Dubai is rather frothy. Landon Thomas of the New York Times reports that rents are up 40%. New supply has to be coming onto the market, but I guess it has yet to catch up with demand. And it isn’t hard to see why. Oil is — thankfully — off its recent highs. But at close to $130 a barrel, it is still well above its average 2007 price of around $70 a barrel.

The rise in prices between 2008 and 2007 has, obviously, come a lot faster than the rise in prices from say 2003 to 2007. The following chart* shows the estimated export revenue of the world’s major oil exporting economies as a share of world GDP if oil averages $120 a barrel this year.

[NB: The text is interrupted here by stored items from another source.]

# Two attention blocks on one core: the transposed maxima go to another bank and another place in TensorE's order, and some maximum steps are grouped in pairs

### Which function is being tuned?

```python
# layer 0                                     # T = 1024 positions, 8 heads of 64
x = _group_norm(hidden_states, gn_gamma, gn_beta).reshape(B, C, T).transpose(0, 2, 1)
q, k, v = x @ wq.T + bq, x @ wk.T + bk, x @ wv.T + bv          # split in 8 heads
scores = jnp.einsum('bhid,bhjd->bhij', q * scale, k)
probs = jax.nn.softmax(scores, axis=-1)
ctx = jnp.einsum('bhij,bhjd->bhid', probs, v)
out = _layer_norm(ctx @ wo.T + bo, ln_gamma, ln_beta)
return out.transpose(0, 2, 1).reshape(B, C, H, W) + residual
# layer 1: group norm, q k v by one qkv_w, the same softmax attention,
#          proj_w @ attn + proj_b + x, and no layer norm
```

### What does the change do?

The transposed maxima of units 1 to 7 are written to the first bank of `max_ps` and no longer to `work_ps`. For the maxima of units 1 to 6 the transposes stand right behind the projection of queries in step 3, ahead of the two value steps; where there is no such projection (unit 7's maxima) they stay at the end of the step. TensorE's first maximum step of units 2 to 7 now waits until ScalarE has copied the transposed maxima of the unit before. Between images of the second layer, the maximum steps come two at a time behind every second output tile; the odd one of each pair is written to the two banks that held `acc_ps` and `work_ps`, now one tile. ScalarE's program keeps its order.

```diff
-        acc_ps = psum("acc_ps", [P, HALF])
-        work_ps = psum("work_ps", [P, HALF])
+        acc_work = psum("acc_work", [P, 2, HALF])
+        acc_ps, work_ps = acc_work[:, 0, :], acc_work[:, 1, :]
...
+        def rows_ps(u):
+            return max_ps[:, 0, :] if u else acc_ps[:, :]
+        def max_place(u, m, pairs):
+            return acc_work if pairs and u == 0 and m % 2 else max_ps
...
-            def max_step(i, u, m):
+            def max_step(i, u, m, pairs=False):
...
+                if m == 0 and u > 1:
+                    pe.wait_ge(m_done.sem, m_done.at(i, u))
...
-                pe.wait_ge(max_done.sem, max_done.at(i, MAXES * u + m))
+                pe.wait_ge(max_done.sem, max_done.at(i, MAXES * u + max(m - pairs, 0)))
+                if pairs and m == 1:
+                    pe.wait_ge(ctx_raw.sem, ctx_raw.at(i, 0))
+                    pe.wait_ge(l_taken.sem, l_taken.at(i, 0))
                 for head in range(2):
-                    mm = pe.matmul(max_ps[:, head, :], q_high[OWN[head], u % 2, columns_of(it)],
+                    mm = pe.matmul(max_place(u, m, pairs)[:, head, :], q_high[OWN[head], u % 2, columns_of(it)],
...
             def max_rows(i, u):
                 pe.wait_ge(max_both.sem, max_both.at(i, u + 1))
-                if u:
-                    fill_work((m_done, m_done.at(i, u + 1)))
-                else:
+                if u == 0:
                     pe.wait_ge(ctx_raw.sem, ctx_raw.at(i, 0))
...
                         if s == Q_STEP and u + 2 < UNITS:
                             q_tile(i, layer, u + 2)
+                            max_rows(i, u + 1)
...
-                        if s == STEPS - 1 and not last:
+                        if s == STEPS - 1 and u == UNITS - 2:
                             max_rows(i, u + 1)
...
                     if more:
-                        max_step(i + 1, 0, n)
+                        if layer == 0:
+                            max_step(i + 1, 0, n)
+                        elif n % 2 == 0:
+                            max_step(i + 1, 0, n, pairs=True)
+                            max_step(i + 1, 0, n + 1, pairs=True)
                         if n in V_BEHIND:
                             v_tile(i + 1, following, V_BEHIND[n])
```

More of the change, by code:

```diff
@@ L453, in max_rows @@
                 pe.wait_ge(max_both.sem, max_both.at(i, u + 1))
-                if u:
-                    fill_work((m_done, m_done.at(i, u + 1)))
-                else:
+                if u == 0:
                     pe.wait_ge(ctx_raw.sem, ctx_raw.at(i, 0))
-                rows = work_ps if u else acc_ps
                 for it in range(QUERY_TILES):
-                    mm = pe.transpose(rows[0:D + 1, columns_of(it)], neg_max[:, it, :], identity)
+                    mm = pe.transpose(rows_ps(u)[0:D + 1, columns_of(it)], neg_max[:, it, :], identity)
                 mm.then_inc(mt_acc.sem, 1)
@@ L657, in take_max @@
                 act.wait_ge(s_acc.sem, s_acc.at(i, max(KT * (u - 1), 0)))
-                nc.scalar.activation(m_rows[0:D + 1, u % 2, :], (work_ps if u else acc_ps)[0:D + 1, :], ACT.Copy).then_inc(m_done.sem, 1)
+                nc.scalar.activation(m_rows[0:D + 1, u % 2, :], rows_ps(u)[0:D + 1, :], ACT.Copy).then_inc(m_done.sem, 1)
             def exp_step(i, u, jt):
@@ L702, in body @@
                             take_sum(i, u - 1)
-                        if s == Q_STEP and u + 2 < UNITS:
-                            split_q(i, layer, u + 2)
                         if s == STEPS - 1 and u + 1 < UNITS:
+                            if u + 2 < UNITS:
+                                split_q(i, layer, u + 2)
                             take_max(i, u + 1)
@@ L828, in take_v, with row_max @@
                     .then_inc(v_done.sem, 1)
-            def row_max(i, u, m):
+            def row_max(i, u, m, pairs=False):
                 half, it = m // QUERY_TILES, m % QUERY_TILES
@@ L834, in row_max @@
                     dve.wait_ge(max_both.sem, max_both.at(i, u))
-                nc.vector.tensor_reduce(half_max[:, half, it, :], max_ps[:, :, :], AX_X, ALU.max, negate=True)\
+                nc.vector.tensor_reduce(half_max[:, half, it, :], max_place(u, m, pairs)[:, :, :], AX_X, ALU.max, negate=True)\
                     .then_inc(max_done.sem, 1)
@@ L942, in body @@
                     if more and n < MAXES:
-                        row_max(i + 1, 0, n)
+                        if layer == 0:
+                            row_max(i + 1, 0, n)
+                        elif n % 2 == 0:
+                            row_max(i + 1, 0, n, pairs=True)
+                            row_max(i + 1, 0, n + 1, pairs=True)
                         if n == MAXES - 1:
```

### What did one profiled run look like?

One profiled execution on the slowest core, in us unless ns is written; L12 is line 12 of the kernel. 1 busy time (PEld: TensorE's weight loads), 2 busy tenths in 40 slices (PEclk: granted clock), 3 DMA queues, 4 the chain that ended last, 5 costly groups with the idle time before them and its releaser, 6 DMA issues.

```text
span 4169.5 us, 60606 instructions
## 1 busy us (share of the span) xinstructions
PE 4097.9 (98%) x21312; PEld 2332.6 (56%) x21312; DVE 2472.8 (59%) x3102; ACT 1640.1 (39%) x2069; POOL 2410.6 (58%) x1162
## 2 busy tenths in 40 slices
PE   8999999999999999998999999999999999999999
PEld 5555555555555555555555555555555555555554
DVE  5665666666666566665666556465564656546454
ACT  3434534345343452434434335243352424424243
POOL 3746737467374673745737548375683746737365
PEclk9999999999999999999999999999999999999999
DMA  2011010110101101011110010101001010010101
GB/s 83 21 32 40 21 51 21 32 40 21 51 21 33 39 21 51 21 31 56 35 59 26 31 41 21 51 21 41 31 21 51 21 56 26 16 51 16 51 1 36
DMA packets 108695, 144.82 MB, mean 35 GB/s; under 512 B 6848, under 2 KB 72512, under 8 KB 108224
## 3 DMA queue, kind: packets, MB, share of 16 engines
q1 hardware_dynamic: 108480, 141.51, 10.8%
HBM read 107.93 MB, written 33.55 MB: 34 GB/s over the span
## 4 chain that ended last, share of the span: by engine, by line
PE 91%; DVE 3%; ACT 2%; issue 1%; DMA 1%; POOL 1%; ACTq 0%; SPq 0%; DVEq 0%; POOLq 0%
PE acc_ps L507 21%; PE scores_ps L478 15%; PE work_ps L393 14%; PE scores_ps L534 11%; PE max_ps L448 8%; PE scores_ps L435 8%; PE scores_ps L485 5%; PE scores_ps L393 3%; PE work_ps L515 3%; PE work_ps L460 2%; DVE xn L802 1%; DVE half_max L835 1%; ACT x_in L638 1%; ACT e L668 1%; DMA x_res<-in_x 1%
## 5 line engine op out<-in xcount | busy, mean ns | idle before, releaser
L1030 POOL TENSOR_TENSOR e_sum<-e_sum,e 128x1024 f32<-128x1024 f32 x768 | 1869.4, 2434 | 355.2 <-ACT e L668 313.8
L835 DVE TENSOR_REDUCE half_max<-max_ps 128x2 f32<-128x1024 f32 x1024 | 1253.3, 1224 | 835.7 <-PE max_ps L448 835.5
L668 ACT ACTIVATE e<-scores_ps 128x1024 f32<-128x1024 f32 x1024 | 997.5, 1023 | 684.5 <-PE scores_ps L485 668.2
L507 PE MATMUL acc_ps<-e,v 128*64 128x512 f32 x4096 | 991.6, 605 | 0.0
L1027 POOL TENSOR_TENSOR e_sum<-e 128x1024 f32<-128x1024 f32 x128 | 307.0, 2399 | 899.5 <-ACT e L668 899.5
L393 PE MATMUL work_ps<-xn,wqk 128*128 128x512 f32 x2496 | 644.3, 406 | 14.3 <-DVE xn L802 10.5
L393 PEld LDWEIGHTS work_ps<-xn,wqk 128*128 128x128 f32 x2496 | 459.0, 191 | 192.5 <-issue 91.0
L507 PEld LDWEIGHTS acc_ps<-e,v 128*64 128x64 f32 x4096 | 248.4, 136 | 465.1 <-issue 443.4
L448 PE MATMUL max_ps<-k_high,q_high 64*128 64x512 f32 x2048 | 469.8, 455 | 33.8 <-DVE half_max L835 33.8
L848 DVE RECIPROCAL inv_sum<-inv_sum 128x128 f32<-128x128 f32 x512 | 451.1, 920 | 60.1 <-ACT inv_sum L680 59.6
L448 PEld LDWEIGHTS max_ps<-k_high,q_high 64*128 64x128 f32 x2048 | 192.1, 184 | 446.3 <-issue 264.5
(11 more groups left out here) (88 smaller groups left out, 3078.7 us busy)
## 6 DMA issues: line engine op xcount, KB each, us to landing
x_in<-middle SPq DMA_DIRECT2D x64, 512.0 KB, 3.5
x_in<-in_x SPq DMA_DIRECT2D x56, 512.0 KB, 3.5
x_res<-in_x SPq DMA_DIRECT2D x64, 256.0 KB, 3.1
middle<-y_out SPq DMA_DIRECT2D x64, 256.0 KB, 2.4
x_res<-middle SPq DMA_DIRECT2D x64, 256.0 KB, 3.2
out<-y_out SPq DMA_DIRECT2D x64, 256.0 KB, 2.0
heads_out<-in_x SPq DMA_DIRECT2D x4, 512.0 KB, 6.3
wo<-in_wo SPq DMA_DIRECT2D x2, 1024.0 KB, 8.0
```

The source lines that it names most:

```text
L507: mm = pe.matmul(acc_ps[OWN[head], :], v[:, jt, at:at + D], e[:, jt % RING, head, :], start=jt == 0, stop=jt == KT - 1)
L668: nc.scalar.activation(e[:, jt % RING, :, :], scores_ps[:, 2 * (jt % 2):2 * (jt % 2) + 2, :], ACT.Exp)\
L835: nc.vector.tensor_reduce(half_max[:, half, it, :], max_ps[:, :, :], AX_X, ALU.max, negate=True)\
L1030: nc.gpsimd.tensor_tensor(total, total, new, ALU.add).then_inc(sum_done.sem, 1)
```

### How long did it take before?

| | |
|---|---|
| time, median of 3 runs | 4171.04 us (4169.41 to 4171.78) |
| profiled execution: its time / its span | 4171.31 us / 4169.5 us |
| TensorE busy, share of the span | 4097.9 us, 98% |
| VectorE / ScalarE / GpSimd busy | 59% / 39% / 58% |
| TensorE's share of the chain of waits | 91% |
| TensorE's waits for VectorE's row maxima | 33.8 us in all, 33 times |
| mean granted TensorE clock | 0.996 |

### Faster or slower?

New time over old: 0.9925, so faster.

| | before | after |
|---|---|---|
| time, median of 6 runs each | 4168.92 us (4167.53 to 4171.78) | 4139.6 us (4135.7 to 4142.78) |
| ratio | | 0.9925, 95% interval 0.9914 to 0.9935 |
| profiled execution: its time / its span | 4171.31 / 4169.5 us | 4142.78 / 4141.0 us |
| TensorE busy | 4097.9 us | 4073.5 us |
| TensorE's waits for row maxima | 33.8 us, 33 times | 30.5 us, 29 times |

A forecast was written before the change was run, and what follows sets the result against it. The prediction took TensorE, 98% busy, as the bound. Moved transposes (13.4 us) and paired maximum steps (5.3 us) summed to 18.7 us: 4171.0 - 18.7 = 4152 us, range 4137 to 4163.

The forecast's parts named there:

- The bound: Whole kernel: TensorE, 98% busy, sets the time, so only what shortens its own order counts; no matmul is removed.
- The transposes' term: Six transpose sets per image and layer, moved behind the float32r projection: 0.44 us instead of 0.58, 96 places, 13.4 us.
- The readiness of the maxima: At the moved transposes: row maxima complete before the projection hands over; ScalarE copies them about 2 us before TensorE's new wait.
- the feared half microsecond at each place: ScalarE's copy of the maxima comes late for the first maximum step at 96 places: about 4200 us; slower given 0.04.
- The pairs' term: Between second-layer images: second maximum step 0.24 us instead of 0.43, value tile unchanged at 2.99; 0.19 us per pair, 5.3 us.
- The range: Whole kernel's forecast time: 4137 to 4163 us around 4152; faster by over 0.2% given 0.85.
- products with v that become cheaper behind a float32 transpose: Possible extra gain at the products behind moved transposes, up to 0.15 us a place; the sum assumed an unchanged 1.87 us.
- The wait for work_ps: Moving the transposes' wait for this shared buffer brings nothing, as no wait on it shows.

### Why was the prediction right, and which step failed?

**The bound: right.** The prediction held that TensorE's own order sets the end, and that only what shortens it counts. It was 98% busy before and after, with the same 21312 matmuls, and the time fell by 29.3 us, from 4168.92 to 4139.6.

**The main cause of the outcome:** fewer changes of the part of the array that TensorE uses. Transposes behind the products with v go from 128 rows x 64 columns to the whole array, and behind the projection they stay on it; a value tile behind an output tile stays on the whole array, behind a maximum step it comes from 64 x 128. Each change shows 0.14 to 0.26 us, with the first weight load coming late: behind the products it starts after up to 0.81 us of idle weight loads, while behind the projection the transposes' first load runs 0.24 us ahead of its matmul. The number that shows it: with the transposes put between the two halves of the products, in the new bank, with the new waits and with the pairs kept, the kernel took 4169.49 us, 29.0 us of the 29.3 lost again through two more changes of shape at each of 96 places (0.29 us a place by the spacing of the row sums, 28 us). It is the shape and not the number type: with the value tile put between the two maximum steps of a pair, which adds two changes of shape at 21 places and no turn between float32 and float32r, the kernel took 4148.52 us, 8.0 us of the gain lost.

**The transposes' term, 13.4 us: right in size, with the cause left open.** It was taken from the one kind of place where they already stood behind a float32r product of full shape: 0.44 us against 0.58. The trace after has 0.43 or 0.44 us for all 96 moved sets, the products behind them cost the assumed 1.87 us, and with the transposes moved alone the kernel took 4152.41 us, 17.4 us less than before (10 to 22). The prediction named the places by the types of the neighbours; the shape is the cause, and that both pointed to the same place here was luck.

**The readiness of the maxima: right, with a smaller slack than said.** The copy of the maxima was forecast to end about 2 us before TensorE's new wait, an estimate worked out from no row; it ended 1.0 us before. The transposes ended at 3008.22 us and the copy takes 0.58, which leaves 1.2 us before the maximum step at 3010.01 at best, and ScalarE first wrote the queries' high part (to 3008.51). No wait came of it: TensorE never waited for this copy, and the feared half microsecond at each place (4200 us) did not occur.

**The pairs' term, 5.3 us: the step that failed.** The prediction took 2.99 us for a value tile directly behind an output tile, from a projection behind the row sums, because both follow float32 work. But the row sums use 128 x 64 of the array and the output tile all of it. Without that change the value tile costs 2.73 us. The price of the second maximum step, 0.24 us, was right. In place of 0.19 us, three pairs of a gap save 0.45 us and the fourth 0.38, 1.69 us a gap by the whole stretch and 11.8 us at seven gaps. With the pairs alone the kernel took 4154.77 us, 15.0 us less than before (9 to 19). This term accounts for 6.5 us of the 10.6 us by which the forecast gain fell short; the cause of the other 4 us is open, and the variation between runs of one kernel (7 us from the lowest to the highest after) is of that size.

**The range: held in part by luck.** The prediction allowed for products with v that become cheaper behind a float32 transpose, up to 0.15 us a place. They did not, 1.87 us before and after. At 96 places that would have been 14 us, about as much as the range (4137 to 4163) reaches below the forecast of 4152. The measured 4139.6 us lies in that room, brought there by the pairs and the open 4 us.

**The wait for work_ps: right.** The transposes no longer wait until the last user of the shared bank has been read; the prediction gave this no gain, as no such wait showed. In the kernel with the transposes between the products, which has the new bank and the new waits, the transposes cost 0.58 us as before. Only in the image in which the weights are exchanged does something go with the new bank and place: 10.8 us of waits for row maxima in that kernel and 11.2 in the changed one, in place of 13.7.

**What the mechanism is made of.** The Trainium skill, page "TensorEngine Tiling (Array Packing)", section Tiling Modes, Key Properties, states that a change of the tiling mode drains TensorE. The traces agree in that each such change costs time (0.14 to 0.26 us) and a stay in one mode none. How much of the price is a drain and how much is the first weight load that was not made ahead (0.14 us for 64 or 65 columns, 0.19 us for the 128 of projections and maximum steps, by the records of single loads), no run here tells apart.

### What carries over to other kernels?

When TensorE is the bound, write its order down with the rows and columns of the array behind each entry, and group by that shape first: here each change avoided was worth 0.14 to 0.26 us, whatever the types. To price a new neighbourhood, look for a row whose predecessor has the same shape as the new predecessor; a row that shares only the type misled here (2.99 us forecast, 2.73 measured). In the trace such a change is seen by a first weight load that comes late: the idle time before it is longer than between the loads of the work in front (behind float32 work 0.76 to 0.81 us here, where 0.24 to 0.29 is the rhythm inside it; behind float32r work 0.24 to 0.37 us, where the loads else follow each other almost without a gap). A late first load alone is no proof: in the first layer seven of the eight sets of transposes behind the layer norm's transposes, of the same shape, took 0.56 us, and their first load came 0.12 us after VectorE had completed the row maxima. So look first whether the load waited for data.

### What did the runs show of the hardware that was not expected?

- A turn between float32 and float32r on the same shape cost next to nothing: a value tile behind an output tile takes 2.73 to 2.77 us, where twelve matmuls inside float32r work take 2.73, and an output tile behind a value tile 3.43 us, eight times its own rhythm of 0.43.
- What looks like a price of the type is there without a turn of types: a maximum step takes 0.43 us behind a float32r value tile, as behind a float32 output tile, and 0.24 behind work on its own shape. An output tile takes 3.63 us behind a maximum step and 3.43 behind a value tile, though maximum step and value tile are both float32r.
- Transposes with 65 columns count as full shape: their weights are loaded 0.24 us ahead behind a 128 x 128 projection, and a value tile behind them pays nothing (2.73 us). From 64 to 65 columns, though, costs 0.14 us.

An average price of $120 a barrel requires $130 oil for the remainder of the year.

oil-3-2008.JPG

I also plotted the y/y increase in oil export revenues — both in billions of dollars and as a percent of world GDP. If oil averages $120, the 08 rise in oil export revenues would be comparable in size — relative to world GDP — to the rise in 74 and 79. An average oil price of $120 a barrel would increase the export revenue of the oil exporters by about $900 billion.

oil-2-2008.JPG

This calculation assumes that the oil exporters will export about 45 million barrels a day of oil.
Each $5 increase in the average price of oil increases the oil exporters’ revenues by about $80 billion, so if oil ends up averaging $125 a barrel this year rather than $120 a barrel, the increase in the oil exporters revenues would be close to a trillion dollars.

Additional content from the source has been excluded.